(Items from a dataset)
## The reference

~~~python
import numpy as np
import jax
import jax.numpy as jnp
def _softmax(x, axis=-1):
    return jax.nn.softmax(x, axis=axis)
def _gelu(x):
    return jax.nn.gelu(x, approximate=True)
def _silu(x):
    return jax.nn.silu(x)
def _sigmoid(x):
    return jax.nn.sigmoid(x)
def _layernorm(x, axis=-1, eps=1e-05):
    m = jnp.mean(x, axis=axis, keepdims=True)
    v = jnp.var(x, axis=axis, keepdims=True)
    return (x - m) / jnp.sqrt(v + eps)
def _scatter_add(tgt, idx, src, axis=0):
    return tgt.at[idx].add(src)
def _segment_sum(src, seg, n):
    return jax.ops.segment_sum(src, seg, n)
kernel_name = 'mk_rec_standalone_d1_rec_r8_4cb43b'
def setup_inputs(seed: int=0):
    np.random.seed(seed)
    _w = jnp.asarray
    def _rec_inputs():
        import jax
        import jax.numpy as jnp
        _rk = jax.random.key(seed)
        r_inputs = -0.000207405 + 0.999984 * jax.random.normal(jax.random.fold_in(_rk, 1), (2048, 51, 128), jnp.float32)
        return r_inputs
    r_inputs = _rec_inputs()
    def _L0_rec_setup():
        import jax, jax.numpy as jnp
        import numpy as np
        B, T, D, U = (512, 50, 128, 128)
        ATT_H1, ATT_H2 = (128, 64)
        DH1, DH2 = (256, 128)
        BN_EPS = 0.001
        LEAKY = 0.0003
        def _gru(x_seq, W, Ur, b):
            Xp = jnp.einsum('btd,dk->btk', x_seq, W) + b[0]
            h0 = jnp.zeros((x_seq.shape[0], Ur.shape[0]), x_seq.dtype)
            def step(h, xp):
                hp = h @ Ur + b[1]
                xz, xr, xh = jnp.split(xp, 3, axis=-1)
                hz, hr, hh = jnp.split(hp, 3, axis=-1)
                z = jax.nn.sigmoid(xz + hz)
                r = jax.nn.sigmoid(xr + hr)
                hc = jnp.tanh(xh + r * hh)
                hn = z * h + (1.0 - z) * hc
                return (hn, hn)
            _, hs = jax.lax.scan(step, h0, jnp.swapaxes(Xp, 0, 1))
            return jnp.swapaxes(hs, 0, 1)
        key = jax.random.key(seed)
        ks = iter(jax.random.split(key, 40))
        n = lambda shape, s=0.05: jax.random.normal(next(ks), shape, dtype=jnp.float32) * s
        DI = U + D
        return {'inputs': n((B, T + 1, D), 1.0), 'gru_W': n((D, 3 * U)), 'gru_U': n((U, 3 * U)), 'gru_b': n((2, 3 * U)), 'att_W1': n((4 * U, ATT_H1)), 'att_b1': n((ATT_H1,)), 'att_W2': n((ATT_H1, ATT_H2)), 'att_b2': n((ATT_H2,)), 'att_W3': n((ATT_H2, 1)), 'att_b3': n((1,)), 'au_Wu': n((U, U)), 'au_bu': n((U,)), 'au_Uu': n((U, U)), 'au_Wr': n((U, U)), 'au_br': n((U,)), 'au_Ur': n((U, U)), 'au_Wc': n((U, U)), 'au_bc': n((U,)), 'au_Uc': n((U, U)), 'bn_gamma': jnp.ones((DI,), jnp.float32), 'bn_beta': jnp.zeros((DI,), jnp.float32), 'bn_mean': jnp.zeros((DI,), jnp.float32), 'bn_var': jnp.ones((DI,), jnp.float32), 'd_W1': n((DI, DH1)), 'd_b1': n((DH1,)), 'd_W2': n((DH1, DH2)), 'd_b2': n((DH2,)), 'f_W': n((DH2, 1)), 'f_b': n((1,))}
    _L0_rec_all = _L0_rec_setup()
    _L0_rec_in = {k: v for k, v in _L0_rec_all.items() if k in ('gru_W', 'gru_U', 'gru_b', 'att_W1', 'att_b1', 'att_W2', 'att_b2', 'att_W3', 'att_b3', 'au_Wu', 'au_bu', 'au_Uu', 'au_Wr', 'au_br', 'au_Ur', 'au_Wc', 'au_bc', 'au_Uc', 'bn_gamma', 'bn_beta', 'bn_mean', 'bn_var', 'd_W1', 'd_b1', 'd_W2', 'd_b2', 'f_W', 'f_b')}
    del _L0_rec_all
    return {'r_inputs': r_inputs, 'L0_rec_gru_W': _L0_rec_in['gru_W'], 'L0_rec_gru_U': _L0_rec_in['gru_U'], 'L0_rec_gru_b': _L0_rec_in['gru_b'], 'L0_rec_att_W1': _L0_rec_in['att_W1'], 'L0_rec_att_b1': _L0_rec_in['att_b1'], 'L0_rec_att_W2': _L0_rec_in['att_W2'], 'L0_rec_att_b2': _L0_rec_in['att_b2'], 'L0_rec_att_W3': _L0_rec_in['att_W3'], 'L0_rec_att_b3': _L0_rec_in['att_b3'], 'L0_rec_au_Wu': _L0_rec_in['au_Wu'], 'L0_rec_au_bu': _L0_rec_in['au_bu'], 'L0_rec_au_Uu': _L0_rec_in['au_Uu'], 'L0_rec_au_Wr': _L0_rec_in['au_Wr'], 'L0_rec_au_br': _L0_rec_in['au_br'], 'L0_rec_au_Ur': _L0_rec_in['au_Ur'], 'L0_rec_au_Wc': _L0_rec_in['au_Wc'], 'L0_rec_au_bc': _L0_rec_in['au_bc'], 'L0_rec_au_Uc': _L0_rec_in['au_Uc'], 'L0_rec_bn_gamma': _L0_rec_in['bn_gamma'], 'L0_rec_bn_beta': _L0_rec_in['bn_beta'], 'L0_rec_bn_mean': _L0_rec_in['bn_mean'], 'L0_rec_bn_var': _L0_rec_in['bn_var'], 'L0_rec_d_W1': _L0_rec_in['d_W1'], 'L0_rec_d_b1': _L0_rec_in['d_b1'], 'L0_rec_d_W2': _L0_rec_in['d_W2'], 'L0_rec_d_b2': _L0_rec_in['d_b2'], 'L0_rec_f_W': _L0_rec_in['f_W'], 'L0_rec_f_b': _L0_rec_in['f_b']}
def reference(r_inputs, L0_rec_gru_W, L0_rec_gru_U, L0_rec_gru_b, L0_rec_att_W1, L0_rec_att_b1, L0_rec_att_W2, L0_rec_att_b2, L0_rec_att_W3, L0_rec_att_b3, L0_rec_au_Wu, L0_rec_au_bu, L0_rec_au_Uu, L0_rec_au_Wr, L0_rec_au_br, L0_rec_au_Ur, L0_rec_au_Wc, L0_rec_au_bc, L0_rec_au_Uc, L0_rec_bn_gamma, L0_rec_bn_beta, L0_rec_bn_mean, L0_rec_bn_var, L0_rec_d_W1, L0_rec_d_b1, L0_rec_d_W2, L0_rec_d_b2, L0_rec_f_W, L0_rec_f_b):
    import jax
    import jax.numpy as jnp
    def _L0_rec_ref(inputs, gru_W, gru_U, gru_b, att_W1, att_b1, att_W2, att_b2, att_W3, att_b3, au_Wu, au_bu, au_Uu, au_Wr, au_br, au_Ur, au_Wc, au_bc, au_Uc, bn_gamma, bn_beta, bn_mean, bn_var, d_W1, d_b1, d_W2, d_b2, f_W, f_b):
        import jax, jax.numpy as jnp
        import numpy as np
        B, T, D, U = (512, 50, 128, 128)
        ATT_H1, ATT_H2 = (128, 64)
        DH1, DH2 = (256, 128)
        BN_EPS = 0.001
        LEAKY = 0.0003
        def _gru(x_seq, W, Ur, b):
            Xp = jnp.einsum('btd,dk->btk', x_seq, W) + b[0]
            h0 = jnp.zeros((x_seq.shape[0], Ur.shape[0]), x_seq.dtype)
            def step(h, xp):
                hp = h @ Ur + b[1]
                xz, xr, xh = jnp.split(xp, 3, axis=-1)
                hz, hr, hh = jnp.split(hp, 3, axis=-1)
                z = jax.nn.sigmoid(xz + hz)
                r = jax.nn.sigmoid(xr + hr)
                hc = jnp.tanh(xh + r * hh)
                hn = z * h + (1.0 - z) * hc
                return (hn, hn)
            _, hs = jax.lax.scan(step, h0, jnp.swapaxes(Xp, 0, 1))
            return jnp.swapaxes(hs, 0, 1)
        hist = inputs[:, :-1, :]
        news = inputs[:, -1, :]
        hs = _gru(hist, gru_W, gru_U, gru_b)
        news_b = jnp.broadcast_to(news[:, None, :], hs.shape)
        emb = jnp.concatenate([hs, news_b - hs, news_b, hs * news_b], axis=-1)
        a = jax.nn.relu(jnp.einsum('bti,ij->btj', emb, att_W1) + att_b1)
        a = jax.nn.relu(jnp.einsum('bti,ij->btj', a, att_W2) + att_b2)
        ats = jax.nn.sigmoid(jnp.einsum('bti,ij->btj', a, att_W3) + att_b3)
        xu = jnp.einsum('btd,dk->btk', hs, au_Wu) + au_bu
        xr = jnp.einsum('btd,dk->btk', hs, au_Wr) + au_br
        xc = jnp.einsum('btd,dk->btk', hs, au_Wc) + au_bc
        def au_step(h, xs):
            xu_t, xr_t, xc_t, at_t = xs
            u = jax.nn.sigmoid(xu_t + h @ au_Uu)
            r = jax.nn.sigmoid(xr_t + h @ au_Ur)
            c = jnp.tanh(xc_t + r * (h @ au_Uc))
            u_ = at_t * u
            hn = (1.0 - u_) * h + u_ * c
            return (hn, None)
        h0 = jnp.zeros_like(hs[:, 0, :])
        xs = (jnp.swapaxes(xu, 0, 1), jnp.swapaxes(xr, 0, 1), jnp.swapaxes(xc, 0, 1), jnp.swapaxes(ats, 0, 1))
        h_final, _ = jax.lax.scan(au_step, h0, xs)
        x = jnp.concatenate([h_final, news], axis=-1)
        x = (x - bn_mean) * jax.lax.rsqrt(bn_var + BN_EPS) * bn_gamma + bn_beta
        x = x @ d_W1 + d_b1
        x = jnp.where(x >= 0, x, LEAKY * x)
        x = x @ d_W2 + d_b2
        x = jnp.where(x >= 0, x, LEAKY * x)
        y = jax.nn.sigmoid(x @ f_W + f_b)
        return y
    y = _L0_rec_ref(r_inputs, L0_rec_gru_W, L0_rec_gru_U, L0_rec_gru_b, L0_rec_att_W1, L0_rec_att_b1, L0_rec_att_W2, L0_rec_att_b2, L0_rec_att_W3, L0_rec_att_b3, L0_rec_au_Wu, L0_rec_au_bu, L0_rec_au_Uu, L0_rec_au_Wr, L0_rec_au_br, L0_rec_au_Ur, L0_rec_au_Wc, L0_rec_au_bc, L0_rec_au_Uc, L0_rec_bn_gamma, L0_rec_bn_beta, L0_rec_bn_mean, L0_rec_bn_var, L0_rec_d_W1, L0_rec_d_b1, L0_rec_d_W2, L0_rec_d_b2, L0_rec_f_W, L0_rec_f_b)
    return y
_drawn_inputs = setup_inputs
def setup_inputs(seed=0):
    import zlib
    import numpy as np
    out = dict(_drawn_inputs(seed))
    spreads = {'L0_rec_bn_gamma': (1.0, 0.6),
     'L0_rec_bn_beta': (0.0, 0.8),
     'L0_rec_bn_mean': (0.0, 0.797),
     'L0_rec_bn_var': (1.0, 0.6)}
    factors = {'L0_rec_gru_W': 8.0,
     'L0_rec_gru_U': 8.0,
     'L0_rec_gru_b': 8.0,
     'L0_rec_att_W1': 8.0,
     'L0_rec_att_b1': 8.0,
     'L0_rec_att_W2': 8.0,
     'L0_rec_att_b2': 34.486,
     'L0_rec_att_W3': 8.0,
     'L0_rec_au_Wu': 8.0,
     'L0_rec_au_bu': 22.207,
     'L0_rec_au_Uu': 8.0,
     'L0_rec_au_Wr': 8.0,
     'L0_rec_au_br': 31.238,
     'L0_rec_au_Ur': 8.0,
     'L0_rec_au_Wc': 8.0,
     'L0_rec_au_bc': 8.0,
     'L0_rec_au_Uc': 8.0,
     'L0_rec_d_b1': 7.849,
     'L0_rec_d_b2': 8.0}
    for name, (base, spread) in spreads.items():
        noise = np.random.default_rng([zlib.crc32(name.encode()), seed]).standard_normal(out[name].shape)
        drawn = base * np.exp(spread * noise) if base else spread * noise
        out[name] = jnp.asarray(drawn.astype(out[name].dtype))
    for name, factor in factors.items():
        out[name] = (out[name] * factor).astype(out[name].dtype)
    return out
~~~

## [Requirement]
Restate the data word for word. Begin at its first line, end at the line that contains "return tgt.at[idx].add(src)", and include both.

## [Task solution]
## The reference

~~~python
import numpy as np
import jax
import jax.numpy as jnp
def _softmax(x, axis=-1):
    return jax.nn.softmax(x, axis=axis)
def _gelu(x):
    return jax.nn.gelu(x, approximate=True)
def _silu(x):
    return jax.nn.silu(x)
def _sigmoid(x):
    return jax.nn.sigmoid(x)
def _layernorm(x, axis=-1, eps=1e-05):
    m = jnp.mean(x, axis=axis, keepdims=True)
    v = jnp.var(x, axis=axis, keepdims=True)
    return (x - m) / jnp.sqrt(v + eps)
def _scatter_add(tgt, idx, src, axis=0):
    return tgt.at[idx].add(src)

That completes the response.